Background papers providing critical appraisal of the evidence and tentative recommendations prepared by the chapter author were pre-circulated to the members. Evidence for this topic was presented and deliberated upon in 1- to 2-day meetings, 2 to 3 times per year from January 1993 to June 1993. Consensus was reached on final recommendations.

Benefits, Harms, and Costs
Effectiveness of surgical treatment was examined in 2 case series studies involving watchful waiting following surgery. There was 100% 5-year disease-free survival among patients with early stage tumours. An RCT of post-operative randomization of patients with Stage I tumours to watchful waiting or pelvic irradiation found that relapse rates depended more on degree of tumour differentiation than treatment.

An RCT found no significant difference in 5-year disease-free survival for patients with early stage cancer randomized to chemotherapy with melphalan or compared to those receiving no treatment (91% and 98%). A companion study also found no significant difference for between patients randomized to melphalan or to a single dose of intraperitoneal Chromic Phosphate (80% for both groups). Concerns exist about the toxicity of both of these agents. Evidence on radiotherapy is scarce.
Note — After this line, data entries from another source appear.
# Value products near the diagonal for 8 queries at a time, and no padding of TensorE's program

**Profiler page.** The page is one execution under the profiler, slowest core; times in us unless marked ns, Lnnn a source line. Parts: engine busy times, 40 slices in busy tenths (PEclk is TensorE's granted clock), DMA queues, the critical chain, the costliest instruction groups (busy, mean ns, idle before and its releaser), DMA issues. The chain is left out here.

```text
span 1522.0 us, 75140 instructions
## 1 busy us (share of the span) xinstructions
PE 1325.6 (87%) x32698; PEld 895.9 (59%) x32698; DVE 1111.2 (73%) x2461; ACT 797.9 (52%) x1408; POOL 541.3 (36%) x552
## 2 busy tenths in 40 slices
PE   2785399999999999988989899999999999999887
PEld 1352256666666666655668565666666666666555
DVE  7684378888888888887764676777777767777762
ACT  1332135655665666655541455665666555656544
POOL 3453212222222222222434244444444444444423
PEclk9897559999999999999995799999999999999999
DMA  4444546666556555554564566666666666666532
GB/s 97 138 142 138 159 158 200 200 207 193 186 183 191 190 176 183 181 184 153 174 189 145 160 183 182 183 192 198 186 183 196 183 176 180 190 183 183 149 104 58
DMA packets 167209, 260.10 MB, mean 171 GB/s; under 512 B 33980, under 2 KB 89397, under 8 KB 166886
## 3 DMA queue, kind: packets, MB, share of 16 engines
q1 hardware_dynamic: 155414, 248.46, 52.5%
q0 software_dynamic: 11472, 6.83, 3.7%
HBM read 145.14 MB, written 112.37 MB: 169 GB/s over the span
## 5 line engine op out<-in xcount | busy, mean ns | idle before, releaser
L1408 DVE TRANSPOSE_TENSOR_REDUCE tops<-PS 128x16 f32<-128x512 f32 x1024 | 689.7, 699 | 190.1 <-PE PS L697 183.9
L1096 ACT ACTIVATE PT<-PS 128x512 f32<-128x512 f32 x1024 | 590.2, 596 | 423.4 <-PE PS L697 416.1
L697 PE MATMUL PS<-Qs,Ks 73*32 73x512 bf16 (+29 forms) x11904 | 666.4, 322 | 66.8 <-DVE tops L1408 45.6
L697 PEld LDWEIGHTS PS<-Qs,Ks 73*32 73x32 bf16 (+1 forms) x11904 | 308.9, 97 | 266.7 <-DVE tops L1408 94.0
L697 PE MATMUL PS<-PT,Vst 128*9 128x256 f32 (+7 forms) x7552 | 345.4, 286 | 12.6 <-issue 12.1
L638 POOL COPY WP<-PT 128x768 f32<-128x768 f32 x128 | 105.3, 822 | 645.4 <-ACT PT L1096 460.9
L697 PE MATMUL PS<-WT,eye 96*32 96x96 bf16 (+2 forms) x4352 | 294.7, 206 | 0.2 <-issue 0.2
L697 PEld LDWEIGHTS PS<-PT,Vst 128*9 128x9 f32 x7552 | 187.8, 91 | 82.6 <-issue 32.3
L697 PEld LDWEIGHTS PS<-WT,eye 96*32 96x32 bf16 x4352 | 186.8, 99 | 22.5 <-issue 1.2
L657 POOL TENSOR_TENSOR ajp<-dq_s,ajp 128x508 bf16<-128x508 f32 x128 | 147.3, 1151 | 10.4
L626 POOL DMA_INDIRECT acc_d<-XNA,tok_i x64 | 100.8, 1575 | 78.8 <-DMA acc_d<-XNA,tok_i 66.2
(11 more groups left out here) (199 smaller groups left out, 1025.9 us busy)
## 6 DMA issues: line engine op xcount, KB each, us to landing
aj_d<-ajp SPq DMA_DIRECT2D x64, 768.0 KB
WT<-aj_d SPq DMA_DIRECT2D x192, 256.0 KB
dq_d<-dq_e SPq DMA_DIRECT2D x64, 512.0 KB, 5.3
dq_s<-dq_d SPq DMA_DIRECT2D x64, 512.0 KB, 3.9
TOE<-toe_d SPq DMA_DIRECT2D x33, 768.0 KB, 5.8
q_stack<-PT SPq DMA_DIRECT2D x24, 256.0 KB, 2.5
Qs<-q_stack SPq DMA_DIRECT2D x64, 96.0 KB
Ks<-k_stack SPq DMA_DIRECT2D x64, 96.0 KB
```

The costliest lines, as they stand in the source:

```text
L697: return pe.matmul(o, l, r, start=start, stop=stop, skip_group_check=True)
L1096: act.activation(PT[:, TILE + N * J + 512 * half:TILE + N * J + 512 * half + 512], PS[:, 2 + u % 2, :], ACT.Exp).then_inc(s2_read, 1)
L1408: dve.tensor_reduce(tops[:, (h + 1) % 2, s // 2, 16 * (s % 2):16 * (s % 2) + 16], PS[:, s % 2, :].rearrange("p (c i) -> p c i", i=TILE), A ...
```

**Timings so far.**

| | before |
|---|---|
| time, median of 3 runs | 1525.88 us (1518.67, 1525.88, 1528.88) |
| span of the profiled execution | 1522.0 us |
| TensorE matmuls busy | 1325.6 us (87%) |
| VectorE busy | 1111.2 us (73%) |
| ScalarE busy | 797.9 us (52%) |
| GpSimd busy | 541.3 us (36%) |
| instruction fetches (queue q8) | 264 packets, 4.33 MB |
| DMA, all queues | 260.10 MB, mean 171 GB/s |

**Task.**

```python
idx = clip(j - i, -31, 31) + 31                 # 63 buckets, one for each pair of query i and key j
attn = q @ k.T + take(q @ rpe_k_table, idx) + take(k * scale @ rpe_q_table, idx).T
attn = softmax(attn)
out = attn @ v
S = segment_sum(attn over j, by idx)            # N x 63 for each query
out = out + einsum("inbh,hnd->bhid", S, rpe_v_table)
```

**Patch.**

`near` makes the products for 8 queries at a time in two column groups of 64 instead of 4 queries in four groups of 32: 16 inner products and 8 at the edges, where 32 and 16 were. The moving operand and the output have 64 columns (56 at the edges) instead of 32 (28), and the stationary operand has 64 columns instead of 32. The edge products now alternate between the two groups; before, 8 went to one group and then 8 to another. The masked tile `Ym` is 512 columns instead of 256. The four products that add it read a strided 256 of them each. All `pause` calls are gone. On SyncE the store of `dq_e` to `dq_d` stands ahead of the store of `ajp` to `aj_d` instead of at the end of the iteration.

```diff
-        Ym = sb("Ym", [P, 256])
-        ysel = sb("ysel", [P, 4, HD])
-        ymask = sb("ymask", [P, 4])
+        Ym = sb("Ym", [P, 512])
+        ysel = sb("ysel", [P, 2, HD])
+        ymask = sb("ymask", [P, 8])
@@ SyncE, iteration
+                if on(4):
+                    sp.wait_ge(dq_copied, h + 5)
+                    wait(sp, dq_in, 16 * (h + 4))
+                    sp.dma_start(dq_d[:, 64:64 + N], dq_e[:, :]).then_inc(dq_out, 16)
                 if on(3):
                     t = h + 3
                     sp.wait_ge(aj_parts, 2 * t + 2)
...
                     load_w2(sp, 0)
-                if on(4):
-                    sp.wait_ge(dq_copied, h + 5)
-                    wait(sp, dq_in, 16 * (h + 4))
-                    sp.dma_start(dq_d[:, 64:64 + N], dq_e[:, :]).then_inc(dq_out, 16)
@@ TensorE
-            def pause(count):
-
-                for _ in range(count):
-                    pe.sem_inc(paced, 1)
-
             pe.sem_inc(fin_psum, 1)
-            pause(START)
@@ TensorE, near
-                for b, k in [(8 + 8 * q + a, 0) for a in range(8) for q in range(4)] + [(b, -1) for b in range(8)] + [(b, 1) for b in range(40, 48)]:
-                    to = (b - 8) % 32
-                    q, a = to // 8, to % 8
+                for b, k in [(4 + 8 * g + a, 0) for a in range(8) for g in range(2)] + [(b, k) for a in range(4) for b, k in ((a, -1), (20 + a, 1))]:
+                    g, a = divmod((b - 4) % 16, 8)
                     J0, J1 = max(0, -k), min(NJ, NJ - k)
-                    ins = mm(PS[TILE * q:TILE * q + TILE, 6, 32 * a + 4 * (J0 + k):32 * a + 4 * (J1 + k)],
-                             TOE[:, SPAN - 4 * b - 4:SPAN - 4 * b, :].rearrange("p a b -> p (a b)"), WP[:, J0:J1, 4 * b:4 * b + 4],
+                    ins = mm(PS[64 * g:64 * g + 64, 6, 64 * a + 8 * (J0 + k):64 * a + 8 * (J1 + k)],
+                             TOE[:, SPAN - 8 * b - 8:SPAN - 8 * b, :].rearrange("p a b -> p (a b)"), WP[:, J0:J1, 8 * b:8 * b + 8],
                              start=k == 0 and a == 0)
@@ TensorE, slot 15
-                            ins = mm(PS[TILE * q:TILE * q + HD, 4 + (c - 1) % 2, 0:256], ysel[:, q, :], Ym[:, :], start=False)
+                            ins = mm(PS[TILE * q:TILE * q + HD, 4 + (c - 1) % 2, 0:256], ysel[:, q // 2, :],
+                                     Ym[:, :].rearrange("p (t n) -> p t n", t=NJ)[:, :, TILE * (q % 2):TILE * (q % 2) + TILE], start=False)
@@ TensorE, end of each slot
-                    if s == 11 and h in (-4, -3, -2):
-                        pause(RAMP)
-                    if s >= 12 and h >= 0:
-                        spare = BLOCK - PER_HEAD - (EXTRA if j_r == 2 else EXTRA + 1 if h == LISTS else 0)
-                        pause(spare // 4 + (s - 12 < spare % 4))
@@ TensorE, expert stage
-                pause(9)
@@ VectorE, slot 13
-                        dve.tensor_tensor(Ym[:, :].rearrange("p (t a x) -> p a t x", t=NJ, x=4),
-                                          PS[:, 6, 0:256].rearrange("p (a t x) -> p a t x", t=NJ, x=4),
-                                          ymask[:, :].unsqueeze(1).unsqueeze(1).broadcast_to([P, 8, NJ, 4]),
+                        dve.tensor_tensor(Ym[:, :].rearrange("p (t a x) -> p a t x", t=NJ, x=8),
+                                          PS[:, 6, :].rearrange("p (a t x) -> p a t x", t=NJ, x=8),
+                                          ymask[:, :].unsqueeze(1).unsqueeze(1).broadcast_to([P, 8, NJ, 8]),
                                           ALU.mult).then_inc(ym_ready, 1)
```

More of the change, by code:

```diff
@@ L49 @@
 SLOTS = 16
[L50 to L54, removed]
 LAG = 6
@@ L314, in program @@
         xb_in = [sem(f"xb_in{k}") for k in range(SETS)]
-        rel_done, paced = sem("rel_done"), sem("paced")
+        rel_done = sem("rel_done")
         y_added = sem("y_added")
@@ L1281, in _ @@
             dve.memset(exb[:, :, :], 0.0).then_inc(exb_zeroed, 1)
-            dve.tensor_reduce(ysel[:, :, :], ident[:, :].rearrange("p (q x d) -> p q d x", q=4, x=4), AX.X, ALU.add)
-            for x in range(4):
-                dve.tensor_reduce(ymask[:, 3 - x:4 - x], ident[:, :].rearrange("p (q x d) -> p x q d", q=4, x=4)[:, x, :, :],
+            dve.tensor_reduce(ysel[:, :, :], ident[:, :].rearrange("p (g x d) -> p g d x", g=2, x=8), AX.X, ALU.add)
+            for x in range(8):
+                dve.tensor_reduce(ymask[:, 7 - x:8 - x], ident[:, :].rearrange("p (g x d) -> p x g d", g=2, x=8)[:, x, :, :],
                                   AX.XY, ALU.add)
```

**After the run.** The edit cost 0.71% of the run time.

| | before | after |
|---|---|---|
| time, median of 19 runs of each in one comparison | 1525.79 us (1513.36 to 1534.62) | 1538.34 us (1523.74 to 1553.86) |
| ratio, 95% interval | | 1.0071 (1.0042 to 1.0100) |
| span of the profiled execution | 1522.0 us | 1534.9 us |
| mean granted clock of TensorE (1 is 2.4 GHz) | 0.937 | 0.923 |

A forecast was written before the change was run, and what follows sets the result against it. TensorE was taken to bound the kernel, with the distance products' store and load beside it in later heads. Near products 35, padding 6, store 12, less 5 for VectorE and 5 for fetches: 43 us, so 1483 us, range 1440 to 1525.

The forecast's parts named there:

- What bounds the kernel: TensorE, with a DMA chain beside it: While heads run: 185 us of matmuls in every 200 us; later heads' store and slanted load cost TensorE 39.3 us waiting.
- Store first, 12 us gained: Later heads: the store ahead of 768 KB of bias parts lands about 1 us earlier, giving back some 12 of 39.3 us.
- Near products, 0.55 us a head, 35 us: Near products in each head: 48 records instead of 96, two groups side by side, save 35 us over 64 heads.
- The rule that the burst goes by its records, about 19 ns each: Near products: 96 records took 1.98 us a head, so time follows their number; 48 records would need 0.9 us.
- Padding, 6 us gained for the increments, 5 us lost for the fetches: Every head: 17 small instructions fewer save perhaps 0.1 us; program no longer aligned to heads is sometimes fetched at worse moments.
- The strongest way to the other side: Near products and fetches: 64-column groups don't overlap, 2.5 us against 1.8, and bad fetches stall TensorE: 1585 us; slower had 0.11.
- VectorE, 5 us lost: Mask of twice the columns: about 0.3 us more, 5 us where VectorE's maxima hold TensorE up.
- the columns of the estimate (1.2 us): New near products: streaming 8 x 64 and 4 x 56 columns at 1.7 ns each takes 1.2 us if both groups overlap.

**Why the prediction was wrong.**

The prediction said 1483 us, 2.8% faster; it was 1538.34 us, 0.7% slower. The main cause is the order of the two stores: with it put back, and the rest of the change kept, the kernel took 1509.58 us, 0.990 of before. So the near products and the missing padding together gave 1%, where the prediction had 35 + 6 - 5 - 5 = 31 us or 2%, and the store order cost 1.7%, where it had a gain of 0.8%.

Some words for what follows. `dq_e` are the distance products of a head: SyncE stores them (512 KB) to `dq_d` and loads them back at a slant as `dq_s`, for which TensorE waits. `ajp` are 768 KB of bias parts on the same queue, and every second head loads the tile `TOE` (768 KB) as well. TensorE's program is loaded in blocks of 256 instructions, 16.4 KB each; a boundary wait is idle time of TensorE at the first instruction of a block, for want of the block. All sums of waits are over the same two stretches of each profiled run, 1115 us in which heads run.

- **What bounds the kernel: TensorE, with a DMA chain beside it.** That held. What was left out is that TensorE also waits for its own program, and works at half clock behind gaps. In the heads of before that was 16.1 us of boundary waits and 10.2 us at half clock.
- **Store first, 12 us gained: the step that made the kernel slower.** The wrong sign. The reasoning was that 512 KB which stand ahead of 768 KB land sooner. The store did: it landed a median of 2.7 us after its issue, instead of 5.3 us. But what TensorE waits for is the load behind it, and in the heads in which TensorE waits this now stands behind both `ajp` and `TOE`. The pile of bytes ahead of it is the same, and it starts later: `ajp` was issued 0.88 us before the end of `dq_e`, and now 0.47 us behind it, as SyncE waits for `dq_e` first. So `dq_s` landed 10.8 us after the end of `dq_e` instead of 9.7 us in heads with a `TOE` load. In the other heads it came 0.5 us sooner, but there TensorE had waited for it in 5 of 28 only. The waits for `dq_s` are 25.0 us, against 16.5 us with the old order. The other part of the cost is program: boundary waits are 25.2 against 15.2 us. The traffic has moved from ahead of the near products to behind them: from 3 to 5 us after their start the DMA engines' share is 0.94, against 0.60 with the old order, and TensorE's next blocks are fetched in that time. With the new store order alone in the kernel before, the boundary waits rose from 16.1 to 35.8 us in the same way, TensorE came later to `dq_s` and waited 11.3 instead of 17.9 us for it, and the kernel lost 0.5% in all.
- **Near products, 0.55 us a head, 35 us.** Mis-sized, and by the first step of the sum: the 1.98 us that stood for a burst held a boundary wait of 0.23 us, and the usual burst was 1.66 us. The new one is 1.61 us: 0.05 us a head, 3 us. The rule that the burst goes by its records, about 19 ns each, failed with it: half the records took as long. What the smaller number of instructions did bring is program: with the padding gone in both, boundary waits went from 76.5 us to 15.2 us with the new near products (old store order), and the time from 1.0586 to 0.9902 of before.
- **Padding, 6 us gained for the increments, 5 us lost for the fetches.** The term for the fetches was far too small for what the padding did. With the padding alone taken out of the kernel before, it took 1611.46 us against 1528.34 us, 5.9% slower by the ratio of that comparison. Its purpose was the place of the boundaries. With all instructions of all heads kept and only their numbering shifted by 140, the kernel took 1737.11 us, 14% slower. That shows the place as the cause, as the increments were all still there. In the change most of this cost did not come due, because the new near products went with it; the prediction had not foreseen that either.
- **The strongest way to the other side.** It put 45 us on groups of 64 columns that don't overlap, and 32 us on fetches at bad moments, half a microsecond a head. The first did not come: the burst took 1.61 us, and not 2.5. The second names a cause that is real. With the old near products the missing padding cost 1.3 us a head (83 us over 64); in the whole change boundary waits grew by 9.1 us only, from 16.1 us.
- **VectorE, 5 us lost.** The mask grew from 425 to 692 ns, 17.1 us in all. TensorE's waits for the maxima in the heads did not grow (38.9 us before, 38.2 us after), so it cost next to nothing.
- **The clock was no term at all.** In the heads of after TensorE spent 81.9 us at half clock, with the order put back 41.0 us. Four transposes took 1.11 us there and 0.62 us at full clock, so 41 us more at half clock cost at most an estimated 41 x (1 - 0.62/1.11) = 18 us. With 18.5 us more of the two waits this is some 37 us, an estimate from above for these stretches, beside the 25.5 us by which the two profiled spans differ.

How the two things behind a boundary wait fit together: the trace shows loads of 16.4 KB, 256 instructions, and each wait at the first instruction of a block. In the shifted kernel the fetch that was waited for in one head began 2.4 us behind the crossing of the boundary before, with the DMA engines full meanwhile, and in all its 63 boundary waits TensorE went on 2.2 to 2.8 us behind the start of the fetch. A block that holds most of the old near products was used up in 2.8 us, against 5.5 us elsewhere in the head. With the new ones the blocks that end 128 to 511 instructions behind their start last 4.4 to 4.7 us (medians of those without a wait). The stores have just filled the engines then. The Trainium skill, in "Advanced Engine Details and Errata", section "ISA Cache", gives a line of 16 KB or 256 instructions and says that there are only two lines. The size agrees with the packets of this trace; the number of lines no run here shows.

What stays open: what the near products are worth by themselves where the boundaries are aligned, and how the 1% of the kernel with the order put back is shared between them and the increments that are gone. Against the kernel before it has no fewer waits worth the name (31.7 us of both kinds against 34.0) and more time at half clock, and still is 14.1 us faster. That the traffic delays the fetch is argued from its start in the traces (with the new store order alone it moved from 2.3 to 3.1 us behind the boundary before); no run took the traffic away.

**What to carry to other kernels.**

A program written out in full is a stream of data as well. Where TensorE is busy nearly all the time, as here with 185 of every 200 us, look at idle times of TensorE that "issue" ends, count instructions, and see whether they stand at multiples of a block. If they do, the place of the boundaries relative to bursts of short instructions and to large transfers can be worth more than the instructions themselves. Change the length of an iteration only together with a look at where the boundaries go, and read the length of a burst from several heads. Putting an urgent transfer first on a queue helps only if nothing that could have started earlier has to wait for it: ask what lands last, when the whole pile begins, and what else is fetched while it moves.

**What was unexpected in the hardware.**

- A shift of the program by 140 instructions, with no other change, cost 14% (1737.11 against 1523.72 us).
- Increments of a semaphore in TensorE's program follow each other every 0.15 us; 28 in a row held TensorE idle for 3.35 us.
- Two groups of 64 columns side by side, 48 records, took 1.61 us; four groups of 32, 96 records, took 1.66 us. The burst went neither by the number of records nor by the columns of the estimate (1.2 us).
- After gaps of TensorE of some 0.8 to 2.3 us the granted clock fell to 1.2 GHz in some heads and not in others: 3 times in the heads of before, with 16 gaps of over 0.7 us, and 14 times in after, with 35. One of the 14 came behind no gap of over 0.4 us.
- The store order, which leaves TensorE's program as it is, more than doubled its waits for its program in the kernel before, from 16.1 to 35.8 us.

A case series involving asymptomatic women with ³ 1 first degree relative with ovarian cancer reported a prevalence of 3.9%, a positive predictive value of 7.7%, and higher false positive rates due to a higher incidence of benign masses.

There are no RCTs on screening for ovarian cancer. Potential adverse effects related to false positive results (e.g., patient anxiety) or false negative results (e.g., false sense of security) have not been quantified. Studies have reported a number of adverse outcomes following diagnostic laparotomy. The potential costs of screening all women over 45 are prohibitive.

Recommendations
Recommendation grade [A, B, C, D, E]  and level of evidence [I, II-1, II-2, II-3, III] are indicated after each recommendation. Citations in support of individual recommendations are identified in the guideline text.

Validation
This report was externally peer reviewed. This report was externally peer-reviewed. The 1989 U.S. Preventive Services Task Force and the American College of Physicians do not recommend routine screening of asymptomatic women. The latter group recommends specialist referral of women with hereditary ovarian cancer syndrome, and decision-making based on additional risk factors for women with a family history.

Sponsors
The Canadian Task Force on Preventive Health Care developed this guideline with funding from Health Canada.

Source Document
Gladstone CQ. Screening for ovarian cancer. In: Canadian Task Force on the Periodic Health Examination. Canadian Guide to Clinical Preventive Health Care. Ottawa: Health Canada, 1994; 870-81.